Tip 1: Proactively assess core carbon capture technologies

Assessing core capture technology is central to successfully deploy a carbon capture project. Emerging technologies are entering markets, but their applications involve technological, economic, and environmental complexities that must be assessed compared to other well-proven technologies.

Proactive assessments of core carbon capture technology can help:

Identify potential technological and operational limitations, and environmental impacts
Make more informed decisions
Allocate resources efficiently
Design strategies for long-term viability
Boost investor confidence

Tip 2: Optimise energy usage

Integrating carbon capture technologies within your cement plant’s energy infrastructure can lead to a diversified and more resilient energy portfolio. This diversification can act as a buffer against energy price fluctuations and supply disruptions, reducing exposure to energy-related risks. Carbon capture integration can also help you stay ahead of environmental regulations and emissions standards, meaning your carbon capture project is less susceptible to regulatory hurdles and compliance-related issues.

Energy optimisation includes assessing waste heat recovery such as district heat through heat pumps and reducing energy usage in the carbon capture process itself. Determining the most financially attractive heat recovery and energy integration solution depends on each cement plant’s unique technical configurations, as well as financial drivers like future projected cost of energy, cost of capital, and return on investment requirements. Optimisation may also need specific utility assessments, including access to sewer, raw water, electricity infrastructure, and district heating networks.

Energy optimisation and integration can help:

Minimise energy waste
Reduce environmental footprint
Reduce operational costs
Demonstrate commitment to sustainability and responsible business practices
Enhance relationship with investors

Tip 3: Plan for potential environmental constraints

While carbon capture plants follow a typical planning and permitting pathway, certain elements are particular to carbon capture technology. Concentrated CO2 is new for most cement plants, so understanding process and health related risks is vital. See the bullet points below for common risks:

Documenting the best and safest physical intermediate on-site storage of liquified pressurised CO2 requires dedicated risk assessments, or a computational fluid dynamic model of worst-case scenarios to determine if mitigations are needed or to document the risks to authorities and internal stakeholders
Air-borne pollutants are impacted partly due to a smaller volume flow of flue gas once CO2 is removed (affecting flue gas dispersion), and partly due to the risk of new pollutants that must be managed. For example, degradation amine products, like nitrosamines, which environmental authorities may focus on.
Air dispersion modelling is helpful at early project stages to determine if reusing existing stacks is viable or to clarify options and constraints for a new stack or point source of emission. Later in project development, it is important to get requirements from authorities for monitoring emissions and limits in the cleaned flue gas.

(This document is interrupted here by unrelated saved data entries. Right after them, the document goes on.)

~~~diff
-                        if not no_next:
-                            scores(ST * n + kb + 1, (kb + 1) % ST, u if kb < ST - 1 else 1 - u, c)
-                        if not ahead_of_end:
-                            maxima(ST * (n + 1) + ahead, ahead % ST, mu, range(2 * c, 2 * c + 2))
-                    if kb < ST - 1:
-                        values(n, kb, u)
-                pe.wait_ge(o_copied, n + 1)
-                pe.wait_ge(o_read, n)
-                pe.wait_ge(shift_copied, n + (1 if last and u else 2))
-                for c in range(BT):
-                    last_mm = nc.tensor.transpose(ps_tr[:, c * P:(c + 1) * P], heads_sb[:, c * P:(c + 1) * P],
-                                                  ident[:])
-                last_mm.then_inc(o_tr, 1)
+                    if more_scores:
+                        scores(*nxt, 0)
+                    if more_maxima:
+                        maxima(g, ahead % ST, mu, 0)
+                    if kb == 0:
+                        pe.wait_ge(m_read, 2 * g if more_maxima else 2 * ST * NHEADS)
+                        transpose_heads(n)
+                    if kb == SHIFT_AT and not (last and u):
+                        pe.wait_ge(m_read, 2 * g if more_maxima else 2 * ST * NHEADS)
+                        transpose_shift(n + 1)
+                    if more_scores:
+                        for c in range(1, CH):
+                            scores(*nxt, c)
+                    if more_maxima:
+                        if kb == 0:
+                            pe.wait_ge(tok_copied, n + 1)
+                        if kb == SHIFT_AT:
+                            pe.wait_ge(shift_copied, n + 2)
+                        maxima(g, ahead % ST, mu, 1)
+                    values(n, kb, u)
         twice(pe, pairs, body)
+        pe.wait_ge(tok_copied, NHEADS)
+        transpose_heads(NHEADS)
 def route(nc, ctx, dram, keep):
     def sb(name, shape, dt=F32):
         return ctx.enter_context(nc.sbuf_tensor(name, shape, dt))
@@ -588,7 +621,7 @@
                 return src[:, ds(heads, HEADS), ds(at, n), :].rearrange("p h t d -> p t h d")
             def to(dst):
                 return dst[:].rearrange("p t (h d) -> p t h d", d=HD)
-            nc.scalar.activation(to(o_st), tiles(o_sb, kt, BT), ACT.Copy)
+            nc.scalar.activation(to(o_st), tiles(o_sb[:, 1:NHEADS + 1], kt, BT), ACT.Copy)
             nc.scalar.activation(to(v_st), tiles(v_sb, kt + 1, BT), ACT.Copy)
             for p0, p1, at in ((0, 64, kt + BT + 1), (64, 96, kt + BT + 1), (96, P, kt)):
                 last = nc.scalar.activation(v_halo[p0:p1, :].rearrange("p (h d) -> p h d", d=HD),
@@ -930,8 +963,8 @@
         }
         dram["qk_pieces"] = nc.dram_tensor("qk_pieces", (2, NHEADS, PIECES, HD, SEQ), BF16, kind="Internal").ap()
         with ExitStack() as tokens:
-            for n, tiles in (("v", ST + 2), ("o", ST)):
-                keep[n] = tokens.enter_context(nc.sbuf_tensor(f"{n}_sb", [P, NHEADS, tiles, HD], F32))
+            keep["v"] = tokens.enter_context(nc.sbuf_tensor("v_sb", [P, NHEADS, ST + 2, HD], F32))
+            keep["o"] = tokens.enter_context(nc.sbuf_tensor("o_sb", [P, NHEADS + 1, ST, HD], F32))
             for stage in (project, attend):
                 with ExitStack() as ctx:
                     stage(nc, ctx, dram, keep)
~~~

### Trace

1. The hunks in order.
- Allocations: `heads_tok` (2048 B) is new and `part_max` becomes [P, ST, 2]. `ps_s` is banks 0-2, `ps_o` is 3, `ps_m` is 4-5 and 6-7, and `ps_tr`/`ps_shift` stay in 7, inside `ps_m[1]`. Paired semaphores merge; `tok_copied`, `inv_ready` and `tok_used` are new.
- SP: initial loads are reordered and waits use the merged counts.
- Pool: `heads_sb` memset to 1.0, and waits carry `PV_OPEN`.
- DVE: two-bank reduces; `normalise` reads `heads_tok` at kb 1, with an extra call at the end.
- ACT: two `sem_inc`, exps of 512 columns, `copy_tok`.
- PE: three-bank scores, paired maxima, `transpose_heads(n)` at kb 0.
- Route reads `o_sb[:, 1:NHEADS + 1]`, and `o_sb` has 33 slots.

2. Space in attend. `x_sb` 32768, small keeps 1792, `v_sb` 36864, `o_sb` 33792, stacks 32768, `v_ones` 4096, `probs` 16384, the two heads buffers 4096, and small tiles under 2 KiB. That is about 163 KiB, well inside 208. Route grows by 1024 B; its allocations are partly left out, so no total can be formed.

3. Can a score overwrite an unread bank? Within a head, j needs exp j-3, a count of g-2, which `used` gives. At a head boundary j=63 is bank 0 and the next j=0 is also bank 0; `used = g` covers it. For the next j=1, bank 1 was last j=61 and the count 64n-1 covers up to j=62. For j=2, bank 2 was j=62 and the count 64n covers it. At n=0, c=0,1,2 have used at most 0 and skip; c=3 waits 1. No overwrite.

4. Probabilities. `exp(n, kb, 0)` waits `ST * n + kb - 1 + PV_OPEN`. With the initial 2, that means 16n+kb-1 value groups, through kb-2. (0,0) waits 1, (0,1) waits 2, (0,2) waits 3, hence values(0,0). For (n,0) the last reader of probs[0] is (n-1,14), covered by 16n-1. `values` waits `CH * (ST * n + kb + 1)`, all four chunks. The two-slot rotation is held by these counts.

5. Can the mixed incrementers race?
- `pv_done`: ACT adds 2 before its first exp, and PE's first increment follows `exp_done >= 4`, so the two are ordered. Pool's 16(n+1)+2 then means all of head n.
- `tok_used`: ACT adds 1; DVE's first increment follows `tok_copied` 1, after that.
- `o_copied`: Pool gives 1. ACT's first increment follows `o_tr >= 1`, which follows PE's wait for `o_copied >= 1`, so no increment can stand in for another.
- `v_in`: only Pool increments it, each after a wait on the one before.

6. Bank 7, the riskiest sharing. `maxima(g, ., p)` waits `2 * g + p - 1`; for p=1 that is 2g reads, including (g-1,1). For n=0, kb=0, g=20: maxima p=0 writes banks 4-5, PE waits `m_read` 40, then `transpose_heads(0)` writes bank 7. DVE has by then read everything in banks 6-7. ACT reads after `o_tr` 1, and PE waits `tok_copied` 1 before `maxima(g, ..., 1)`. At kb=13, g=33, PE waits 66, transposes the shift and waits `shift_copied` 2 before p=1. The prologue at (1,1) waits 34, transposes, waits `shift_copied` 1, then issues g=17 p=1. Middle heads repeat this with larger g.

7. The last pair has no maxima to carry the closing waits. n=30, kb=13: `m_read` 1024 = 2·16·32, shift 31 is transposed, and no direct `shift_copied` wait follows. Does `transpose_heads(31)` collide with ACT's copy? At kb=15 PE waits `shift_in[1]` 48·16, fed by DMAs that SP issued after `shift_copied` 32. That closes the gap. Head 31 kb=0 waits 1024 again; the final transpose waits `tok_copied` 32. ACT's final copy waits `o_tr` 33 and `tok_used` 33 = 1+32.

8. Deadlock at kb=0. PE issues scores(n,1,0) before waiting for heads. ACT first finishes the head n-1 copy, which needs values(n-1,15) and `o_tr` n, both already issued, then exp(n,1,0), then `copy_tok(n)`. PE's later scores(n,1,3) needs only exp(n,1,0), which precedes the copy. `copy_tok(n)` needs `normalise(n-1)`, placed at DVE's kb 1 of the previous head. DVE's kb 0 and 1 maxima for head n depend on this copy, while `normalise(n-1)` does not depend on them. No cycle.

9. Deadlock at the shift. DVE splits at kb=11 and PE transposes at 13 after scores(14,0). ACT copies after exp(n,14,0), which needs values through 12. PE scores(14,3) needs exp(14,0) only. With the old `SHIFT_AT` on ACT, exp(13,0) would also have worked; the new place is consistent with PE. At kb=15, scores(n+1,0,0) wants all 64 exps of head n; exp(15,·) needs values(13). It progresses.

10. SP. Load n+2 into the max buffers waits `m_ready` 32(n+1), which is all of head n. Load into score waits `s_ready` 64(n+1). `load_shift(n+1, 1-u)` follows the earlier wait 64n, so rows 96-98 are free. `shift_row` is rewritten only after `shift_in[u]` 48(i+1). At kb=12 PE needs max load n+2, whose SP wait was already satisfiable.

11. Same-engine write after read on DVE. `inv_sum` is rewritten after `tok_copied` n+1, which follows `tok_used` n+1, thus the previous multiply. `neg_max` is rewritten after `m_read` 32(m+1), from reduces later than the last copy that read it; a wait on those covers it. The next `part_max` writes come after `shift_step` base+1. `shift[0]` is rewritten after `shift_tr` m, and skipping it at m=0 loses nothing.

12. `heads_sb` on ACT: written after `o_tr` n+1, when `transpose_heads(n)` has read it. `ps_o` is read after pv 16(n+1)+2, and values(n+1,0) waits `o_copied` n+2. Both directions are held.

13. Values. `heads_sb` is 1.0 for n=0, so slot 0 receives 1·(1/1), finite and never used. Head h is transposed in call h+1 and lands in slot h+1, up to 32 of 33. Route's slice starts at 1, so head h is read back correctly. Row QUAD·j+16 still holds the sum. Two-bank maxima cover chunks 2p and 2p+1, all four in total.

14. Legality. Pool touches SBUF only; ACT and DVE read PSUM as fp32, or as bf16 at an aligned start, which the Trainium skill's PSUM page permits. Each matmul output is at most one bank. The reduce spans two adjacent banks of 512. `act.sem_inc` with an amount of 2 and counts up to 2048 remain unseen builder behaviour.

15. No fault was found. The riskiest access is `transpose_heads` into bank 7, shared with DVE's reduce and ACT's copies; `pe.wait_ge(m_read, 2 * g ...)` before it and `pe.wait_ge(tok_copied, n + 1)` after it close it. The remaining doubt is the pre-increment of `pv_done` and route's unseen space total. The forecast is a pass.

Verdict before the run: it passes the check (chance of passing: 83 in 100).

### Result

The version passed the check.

Each country may have different requirements.
Cement plant pollution emission limit values (e.g., for nitrogen oxides and sulphur oxides) may strengthen in the future, so carbon capture flue gas integration must consider requirements for future abatement technologies.
Planning and permitting activities must take place prior to final investment decisions to avoid the risk of additional environmental requirements (and cost overruns or delays) during project execution.

Tip 4: Apply solvent health management systems

Solvent health management systems are essential in carbon capture processes, especially in cement plants where flue gas often contains impurities. By implementing additional steps to clean the flue gas before it enters the capture plant, the overall efficiency and effectiveness of the carbon capture system can potentially be improved. The removal of particulates, dust, and other contaminants enhances the performance of the solvent while also reducing potential damage and wear on the equipment, leading to improved operational reliability.

Tip 5: Link the business case and carbon capture project implementation

Implementing carbon capture at a cement plant relies on a robust business case. A carbon capture project is a capital-intensive infrastructure project. Meaning it includes revenue streams depending on external factors such as the future value of CO2, regulatory settings, investment cost, as well as the impact on existing operational costs and staffing.

Three major aspects of developing a carbon capture business case:

:
Carbon capture technology
The capture technology and its integration with existing assets as well as the technology’s associated investment and operational costs

:
Utilisation or storage proximity
The associated market drivers including transportation options and costs. Transport and storage costs are a large part of overall CCUS OPEX costs. Commercial arrangements with storage providers are needed before final investment decisions can be made.
:
Finance options
Finance options are often split between balance sheet equity, project finance, and grant funding.

A robust business case cannot stand alone. It needs to be supported by a well-structured project development process to implement technical and operational project aspects including risk assessment, stakeholder engagement, implementation, and evaluation.

A good project model:

Acts as a guide through all project stages from feasibility, design, financial close, and commercial operation
Informs key stakeholders about development costs and risks, which helps for go/no-go decisions
Keeps a time schedule

Tip 6: Put a procurement strategy in place

Procurement plays a key role in de-risking carbon capture projects at cement plants. For some projects, paid pre-engineering by market actors such as engineering, procurement, and construction (EPC) contractors or technology providers is required to commercially de-risk a project while keeping a competitive environment. For other projects, a more suitable approach is partnering, for instance if grant funding deadlines require fast-track project delivery.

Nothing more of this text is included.